Subject-specific three-dimensional finite element model of the human knee complex

Abstract

Knee Osteoarthritis (OA) is a common medical condition that necessitates primary care for 1 in 5 adults over the age of 45 only in the UK. This causes functional limitations and decreases the quality of life. The OA is a metabolically active process which involves all joint tissues, i.e. bone, synovium and muscle which causes some symptoms such as persistent knee pain, morning stiffness and reduced functional capabilities. Most of the disability observed in knee OA is mainly because of pain. This mechanism is usually intensified by daily activities and the pain can relax by rest. Therefore, clinicians are interested to analyse this vital component, while accessing the internal structures such as cartilage or the menisci which is impossible in-vivo.

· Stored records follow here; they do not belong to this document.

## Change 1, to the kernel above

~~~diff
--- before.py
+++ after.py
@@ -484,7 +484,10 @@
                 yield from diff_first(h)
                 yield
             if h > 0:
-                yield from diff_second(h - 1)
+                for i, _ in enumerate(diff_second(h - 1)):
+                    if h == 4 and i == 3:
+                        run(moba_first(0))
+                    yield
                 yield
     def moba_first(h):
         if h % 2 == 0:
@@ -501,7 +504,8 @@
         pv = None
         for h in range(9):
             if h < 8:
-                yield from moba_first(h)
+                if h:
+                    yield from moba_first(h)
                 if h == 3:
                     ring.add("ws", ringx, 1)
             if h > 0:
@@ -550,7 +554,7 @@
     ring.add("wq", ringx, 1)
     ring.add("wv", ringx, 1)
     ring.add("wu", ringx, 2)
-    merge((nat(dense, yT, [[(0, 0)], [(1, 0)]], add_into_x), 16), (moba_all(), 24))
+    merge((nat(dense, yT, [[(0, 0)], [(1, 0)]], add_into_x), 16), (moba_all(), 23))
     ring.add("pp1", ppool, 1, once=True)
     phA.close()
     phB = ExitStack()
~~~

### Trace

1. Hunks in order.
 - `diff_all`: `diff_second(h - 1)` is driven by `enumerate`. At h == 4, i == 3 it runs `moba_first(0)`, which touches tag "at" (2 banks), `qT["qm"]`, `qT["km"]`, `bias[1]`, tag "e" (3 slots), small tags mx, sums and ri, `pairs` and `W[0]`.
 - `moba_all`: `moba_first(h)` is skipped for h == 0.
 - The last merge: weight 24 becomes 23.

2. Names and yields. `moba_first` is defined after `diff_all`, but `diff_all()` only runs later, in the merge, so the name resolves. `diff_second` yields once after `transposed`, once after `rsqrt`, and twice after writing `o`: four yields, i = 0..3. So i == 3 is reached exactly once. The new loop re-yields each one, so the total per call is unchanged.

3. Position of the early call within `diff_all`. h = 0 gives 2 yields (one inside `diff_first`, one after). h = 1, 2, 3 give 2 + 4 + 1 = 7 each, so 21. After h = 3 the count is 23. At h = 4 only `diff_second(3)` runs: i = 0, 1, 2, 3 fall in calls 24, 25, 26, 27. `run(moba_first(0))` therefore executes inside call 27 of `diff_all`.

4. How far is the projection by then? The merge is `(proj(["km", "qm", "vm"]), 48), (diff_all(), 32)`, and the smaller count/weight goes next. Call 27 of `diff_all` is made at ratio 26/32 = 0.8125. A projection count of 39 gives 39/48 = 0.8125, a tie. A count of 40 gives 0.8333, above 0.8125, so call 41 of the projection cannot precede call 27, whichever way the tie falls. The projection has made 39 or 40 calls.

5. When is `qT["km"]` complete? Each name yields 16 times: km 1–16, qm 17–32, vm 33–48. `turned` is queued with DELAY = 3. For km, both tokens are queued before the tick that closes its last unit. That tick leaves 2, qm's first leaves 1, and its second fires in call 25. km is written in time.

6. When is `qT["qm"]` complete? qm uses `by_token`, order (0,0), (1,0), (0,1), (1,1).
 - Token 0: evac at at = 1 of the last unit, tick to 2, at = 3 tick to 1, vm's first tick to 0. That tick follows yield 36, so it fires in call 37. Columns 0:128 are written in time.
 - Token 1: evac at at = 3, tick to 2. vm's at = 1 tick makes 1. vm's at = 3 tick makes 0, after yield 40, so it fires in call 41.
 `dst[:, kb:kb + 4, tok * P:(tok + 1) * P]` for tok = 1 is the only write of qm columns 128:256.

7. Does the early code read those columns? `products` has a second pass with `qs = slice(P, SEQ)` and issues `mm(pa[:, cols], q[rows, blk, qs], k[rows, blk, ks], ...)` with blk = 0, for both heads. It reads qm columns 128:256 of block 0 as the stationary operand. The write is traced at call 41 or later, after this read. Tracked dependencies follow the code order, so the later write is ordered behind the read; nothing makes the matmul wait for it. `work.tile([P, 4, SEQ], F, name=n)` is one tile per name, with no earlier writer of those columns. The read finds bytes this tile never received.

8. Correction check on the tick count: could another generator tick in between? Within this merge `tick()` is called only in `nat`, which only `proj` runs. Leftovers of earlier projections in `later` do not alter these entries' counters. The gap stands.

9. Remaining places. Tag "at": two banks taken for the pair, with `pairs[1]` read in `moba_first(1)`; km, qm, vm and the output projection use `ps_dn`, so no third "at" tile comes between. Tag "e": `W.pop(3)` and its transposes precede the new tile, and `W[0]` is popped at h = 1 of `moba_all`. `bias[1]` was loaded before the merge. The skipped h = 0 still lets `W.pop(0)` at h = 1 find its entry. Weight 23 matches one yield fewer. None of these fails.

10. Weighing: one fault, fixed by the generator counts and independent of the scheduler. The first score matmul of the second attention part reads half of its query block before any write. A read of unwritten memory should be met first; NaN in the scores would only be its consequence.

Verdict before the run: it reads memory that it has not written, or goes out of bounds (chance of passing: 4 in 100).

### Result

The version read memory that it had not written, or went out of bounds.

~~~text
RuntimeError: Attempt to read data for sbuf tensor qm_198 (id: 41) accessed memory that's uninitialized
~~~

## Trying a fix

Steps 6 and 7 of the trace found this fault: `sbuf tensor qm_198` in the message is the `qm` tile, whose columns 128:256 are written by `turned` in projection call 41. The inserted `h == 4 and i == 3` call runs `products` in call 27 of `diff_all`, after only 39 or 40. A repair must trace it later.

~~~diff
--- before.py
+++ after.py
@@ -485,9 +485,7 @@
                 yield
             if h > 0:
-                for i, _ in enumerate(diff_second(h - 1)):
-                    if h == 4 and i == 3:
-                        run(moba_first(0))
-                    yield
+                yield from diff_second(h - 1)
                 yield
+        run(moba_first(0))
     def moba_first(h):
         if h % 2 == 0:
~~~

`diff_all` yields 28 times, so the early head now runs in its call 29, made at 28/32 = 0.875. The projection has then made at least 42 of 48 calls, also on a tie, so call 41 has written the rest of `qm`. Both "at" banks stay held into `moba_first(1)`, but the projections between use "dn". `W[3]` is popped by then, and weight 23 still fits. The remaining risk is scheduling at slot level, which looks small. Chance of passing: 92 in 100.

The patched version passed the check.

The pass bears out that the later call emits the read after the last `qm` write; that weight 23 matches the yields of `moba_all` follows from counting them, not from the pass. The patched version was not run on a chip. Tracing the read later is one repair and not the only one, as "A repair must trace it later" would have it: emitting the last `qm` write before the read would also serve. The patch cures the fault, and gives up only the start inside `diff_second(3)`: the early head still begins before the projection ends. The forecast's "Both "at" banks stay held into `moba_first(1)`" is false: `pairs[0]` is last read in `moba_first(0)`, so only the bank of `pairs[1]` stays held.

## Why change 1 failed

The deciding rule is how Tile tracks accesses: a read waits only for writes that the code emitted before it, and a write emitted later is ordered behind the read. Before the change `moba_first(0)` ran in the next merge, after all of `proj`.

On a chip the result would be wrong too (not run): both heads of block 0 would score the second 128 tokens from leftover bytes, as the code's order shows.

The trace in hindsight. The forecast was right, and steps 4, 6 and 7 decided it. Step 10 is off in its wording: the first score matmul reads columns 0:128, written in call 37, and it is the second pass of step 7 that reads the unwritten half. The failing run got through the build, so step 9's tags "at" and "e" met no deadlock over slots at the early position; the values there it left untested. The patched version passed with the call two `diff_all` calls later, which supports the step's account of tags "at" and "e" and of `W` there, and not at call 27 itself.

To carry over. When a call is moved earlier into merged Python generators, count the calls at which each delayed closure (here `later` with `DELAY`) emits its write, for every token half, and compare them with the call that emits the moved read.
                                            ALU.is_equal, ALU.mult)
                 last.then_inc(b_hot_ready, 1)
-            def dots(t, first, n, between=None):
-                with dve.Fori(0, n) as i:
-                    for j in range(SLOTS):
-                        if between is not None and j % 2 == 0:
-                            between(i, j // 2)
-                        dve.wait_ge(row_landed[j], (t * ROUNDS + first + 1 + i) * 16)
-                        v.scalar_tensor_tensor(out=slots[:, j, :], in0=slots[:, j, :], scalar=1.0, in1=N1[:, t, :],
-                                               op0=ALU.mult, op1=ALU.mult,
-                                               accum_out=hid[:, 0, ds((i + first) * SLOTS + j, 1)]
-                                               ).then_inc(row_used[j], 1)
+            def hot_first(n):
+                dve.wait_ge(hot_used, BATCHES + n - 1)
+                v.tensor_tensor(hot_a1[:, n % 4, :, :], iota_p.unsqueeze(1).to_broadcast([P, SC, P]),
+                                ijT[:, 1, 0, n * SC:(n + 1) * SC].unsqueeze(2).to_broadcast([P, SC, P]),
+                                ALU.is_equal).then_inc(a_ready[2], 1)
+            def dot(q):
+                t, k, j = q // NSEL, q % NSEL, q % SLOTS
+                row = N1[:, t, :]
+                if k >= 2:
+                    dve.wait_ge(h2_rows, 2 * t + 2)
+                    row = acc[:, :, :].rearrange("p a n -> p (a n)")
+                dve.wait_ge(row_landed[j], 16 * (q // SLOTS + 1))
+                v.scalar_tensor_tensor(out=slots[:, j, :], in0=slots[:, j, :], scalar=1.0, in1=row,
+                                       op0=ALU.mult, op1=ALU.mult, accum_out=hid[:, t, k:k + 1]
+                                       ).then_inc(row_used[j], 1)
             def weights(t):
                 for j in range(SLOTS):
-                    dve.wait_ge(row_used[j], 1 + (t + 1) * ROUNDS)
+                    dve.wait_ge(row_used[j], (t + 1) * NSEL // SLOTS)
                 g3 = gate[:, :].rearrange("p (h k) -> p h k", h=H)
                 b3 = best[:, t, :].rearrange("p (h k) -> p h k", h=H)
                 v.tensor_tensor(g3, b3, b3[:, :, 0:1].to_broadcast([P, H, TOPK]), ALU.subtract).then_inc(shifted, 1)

Therefore, computational image-based models are effective tools in order to analyse the biomechanical causes of the OA. In this study, a three-dimensional finite element (FE) model of a healthy knee was constructed, using scanned MRI data. Bones, articular cartilages, menisci, patella, patella tendon and all the relevant ligaments were included in the model in their bio-realistic structures. 3D gait measurements were analysed to define loading and boundary conditions. After validation, the 3D finite element model was used to analyse the possibility of osteoarthritis condition and degeneration within the menisci and knee cartilage tissues. It was shown that the medial region of cartilage layers and menisci in the knee joint sustain higher values of stress for the OA conditions, while for the healthy knee, the stresses are more evenly distributed across the cartilage. This suggests that any treatment for knee osteoarthritis should focus more on the medial region of the tibiofemoral cartilage. Furthermore, the analysis of varus condition was added to the developed OA model and the results showed that the varus condition can exacerbate the OA.